The Wrong Man: The Shooting of Steven Waldorf and The Hunt for David Martin

Page 2

by Dick Kirby


  Tony shook his head. ‘A right load of that CB1 crap on the main set,’ he replied, and then he added, ‘Funny thing, Dick. I think C11 must be nearby. I heard them on the small set a little while ago – all of a sudden, I heard someone say, ‘‘Oh, fuck!’’ Dunno what it was all about.’

  ‘Nothing else since then?’ I asked and Tony shook his head. ‘Right, let’s head back to CO,2 see if anything’s happening.’

  Tony dropped me off on Scotland Yard’s concourse and I got into the lift and ascended to the fourth floor, Victoria Block, pushed open the swing doors, turned left and walked down to the end of the long corridor (Flying Squad offices on the left and C11 – or Criminal Intelligence – on the right) towards the main squad office. There was no one about; it seemed that they’d heeded the wise police dictum: that it was POETS3 day.
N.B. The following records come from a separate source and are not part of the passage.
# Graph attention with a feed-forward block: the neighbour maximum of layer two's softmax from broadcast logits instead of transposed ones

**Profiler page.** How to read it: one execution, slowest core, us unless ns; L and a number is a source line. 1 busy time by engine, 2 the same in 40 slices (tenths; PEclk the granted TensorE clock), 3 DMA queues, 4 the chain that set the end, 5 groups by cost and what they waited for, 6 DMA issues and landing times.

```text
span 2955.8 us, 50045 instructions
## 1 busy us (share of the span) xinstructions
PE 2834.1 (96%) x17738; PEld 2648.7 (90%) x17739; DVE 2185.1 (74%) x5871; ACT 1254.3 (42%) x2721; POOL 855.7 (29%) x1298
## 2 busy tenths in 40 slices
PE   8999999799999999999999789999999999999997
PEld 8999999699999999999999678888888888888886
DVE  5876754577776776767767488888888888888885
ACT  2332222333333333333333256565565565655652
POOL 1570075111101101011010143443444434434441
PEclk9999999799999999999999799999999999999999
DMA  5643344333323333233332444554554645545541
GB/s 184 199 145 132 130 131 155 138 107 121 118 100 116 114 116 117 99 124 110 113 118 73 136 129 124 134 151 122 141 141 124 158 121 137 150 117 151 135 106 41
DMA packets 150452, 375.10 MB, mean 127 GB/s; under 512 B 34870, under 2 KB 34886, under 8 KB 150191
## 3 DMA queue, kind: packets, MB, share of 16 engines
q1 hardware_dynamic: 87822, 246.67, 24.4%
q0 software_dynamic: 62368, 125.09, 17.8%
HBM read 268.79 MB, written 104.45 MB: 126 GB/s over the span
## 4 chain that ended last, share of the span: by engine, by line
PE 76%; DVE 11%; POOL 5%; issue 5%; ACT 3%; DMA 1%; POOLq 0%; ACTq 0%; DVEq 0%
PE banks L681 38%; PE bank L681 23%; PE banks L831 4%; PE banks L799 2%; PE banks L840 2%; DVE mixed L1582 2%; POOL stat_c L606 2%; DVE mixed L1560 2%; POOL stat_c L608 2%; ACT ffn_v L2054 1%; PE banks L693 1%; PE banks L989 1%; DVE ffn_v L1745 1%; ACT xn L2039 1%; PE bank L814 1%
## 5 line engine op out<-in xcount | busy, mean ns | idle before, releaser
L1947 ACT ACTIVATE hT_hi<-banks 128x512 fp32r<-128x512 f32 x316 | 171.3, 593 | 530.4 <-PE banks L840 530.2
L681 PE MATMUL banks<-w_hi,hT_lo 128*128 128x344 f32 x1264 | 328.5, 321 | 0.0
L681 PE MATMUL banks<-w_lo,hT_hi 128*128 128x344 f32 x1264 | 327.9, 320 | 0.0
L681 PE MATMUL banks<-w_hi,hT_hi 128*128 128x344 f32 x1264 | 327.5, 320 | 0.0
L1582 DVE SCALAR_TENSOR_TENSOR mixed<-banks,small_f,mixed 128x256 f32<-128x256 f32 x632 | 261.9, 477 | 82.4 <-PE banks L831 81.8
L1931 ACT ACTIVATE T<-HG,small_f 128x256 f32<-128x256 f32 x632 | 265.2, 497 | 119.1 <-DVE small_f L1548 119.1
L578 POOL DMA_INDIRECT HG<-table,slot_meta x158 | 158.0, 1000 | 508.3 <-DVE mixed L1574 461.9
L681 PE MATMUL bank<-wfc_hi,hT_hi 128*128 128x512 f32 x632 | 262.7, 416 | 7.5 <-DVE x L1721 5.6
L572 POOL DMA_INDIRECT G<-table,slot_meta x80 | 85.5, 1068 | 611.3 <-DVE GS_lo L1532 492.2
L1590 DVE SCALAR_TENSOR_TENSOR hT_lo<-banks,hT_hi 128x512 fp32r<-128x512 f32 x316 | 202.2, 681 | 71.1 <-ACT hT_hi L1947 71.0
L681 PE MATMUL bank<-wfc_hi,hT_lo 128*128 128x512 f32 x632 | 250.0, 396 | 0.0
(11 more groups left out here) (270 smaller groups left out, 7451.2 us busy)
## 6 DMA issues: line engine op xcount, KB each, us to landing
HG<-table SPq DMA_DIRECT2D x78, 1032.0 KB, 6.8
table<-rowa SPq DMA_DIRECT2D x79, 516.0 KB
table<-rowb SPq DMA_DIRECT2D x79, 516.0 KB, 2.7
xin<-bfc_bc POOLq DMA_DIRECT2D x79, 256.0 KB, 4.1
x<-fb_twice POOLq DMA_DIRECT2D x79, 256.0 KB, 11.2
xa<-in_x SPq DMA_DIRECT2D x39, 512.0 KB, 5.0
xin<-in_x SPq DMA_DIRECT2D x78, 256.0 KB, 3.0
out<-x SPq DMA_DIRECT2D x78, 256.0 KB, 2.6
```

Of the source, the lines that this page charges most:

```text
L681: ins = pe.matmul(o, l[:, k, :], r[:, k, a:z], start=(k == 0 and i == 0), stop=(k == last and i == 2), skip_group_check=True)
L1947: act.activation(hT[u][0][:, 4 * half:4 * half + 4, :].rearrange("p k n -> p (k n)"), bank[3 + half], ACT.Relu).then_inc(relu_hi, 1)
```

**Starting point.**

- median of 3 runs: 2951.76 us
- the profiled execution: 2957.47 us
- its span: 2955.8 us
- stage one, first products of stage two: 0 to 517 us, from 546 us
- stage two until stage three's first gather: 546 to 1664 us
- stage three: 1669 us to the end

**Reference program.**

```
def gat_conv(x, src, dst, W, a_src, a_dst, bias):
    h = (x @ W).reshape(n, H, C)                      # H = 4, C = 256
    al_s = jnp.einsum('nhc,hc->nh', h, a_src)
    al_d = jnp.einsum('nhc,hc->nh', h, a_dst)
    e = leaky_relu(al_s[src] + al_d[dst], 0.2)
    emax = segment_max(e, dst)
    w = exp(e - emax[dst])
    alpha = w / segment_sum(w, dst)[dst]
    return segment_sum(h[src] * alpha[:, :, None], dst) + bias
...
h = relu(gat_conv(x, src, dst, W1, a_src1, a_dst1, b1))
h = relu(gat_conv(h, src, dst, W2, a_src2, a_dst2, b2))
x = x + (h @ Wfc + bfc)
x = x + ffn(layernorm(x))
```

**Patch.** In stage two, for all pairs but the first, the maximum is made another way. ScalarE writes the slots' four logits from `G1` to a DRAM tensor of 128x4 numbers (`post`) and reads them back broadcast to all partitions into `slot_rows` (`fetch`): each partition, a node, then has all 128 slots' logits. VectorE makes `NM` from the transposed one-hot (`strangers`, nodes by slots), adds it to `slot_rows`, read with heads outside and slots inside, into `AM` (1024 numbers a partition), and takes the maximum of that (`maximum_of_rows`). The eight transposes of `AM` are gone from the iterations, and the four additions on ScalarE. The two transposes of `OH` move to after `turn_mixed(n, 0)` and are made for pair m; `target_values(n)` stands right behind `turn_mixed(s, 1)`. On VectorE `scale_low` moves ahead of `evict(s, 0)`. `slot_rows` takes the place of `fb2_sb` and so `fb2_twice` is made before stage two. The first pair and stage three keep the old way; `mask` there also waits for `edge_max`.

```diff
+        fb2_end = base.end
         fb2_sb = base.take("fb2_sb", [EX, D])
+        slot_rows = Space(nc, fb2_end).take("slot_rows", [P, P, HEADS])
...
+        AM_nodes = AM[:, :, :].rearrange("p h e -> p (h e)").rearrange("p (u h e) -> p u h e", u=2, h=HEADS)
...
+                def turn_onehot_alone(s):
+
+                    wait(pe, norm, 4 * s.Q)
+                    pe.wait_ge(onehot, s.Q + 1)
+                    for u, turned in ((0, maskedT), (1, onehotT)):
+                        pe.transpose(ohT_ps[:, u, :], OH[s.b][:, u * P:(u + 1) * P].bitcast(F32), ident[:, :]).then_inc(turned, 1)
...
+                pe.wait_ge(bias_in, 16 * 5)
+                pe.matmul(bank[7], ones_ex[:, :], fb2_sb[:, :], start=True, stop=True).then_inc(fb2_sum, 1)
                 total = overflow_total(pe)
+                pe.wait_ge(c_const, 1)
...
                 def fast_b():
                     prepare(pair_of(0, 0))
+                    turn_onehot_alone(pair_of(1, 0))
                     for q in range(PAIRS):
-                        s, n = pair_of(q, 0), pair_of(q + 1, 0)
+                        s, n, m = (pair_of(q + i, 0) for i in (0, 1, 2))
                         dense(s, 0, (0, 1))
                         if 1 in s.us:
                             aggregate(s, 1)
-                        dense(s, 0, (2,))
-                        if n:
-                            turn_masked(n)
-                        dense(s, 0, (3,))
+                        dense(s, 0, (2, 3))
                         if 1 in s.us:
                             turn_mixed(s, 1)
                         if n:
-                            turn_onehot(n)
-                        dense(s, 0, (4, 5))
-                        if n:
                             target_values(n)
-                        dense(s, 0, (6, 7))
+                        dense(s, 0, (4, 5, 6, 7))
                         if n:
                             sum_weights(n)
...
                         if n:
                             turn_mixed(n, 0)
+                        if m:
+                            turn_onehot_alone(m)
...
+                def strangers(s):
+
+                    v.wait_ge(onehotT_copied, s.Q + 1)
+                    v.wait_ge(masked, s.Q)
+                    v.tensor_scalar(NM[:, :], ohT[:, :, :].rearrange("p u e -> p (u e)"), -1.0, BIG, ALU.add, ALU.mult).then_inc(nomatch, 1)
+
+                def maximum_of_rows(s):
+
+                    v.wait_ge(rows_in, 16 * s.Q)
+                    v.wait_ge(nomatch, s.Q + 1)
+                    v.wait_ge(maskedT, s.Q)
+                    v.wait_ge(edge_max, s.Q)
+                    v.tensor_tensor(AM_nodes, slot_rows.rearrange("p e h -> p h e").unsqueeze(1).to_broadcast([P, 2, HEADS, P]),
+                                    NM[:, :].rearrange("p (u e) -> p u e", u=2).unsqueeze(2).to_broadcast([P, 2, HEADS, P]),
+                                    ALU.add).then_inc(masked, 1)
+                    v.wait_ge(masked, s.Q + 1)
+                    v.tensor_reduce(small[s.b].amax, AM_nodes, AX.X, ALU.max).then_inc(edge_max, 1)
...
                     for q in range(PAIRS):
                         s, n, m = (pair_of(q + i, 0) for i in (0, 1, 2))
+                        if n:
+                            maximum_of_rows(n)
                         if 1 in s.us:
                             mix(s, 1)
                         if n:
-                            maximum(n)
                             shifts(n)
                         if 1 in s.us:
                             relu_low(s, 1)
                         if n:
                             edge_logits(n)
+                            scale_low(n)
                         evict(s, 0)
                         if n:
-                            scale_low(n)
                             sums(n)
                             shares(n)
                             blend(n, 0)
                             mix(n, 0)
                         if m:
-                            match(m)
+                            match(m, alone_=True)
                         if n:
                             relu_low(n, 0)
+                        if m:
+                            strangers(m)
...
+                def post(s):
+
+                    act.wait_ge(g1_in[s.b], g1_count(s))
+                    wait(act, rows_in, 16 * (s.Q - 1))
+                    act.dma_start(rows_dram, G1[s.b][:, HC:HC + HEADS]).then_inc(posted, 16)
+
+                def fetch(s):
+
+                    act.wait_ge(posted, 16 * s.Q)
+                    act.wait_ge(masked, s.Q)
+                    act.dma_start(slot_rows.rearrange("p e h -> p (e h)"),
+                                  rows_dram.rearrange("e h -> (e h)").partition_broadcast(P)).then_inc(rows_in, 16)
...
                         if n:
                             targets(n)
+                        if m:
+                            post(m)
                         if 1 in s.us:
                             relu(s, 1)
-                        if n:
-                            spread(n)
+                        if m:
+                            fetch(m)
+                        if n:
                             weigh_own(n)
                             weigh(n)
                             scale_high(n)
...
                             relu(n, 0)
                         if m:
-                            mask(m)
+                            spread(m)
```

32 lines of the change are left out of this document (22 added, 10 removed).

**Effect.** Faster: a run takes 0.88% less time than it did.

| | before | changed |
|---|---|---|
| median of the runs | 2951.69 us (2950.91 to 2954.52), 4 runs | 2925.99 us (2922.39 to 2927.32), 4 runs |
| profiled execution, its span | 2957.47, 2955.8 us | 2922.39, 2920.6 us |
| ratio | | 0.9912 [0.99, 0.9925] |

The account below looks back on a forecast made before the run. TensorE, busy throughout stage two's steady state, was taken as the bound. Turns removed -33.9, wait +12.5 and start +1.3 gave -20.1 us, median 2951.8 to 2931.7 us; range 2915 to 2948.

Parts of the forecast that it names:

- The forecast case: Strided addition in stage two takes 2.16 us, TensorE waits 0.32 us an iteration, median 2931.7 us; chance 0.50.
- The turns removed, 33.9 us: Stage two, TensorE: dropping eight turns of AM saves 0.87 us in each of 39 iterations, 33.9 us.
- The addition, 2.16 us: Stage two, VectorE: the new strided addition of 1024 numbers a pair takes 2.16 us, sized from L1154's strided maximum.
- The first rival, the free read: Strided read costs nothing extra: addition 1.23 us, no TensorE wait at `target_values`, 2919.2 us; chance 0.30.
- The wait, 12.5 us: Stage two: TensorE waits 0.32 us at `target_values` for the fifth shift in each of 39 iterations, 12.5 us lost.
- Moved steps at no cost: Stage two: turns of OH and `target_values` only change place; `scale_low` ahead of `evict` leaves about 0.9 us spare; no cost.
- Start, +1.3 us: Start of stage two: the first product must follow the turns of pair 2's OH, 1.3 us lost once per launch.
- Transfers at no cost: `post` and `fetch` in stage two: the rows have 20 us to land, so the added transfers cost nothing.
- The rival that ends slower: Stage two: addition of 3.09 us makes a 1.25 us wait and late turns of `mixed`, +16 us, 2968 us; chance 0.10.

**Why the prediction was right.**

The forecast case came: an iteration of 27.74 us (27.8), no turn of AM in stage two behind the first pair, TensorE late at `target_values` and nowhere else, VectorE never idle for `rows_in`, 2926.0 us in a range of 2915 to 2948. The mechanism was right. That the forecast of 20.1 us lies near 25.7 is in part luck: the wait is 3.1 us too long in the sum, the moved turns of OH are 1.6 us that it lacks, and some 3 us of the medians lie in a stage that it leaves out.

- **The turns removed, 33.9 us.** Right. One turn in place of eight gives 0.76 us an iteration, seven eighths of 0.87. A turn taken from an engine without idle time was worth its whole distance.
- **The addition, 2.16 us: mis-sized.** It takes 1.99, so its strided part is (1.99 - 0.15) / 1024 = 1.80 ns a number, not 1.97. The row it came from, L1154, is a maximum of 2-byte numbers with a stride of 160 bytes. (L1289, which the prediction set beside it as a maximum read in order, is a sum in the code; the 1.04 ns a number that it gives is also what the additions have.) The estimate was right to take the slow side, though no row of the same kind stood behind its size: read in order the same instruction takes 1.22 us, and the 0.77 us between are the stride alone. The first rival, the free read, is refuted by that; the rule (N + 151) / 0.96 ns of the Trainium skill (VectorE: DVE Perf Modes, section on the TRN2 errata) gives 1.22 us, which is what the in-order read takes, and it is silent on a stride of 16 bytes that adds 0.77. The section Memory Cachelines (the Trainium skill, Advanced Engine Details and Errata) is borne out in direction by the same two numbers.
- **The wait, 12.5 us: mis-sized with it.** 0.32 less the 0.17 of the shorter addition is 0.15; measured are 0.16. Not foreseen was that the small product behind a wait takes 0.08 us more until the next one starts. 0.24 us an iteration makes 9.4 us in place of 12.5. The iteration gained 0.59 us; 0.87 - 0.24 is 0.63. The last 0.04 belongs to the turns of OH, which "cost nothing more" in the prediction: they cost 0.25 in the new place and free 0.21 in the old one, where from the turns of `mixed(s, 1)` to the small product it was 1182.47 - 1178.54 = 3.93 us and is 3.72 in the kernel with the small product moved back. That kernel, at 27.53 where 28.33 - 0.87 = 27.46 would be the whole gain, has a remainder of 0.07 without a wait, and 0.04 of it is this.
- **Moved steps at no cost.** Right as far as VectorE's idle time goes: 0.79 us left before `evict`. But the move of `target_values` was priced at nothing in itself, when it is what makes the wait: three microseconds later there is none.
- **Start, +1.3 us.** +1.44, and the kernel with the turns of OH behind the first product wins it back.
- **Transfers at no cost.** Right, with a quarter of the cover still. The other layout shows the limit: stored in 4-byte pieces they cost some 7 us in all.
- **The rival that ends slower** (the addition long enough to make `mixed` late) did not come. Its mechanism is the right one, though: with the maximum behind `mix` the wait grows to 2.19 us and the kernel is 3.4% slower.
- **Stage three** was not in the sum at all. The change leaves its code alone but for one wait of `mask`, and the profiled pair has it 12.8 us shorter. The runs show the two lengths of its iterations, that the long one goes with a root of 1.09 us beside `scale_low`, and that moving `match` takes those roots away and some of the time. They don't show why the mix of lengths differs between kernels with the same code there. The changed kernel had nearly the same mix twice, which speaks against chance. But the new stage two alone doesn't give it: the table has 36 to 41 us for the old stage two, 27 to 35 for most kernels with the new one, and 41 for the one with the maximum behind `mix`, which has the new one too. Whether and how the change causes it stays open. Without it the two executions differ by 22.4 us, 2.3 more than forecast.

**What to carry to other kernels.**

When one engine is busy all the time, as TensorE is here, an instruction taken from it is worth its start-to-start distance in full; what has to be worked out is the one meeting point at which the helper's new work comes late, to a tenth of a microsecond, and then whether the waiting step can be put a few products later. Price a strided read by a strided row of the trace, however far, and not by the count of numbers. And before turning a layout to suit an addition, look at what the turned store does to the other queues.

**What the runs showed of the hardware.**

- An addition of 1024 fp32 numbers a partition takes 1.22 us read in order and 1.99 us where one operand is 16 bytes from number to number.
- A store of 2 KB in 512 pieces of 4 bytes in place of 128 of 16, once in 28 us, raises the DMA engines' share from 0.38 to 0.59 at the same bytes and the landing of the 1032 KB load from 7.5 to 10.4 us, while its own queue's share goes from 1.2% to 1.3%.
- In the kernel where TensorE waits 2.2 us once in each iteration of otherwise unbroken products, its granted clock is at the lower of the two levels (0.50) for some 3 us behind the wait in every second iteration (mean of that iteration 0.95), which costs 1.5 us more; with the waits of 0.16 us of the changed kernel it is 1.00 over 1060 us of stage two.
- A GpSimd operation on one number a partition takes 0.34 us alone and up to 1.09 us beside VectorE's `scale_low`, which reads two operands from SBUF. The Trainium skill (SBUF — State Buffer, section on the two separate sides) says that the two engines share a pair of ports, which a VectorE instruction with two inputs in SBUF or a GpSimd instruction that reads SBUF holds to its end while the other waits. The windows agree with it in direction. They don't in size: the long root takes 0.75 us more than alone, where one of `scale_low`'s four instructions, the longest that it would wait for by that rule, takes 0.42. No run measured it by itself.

  There was just one person in the squad office: Jim Moon, once an ace squad driver, now in retirement supplementing his pension by manning the telephones and the radio.

  ‘Anything happening, Jim?’ I asked but Jim shook his head. ‘Nothing for you, Sargie.’

  I picked up the Police Almanac which housed the telephone numbers for all the police stations in all the United Kingdom’s different constabularies, found the one covering the area where Eric was living and asked the local detective inspector to nab him for us. ‘That’s great!’ responded the Inspector. ‘We want the little bugger as well, but we didn’t know where he was!’ Of course, the Inspector hadn’t made the acquaintance of ‘Harry the Scrappie’.

  I booked off duty and went home to Upminster, Essex, rescued a steak pie from the oven, which, had I arrived home three hours previously when it had been freshly cooked, would have been quite tasty, made incisions into it to release the scorching heat and poured myself a glass of red. As I finished the meal, I poured myself another glass and then I realised it was time for the news. I switched the television on. There on the screen was a yellow Mini, registration number GYF 117W, its doors wide open, spotlights illuminating it and the commentator was saying, ‘A man has been critically injured in a police ambush in a West London street in what may be a case of mistaken identity. Witnesses said marksmen surrounded a car in a traffic jam in Pembroke Road in Earls Court and opened fire.’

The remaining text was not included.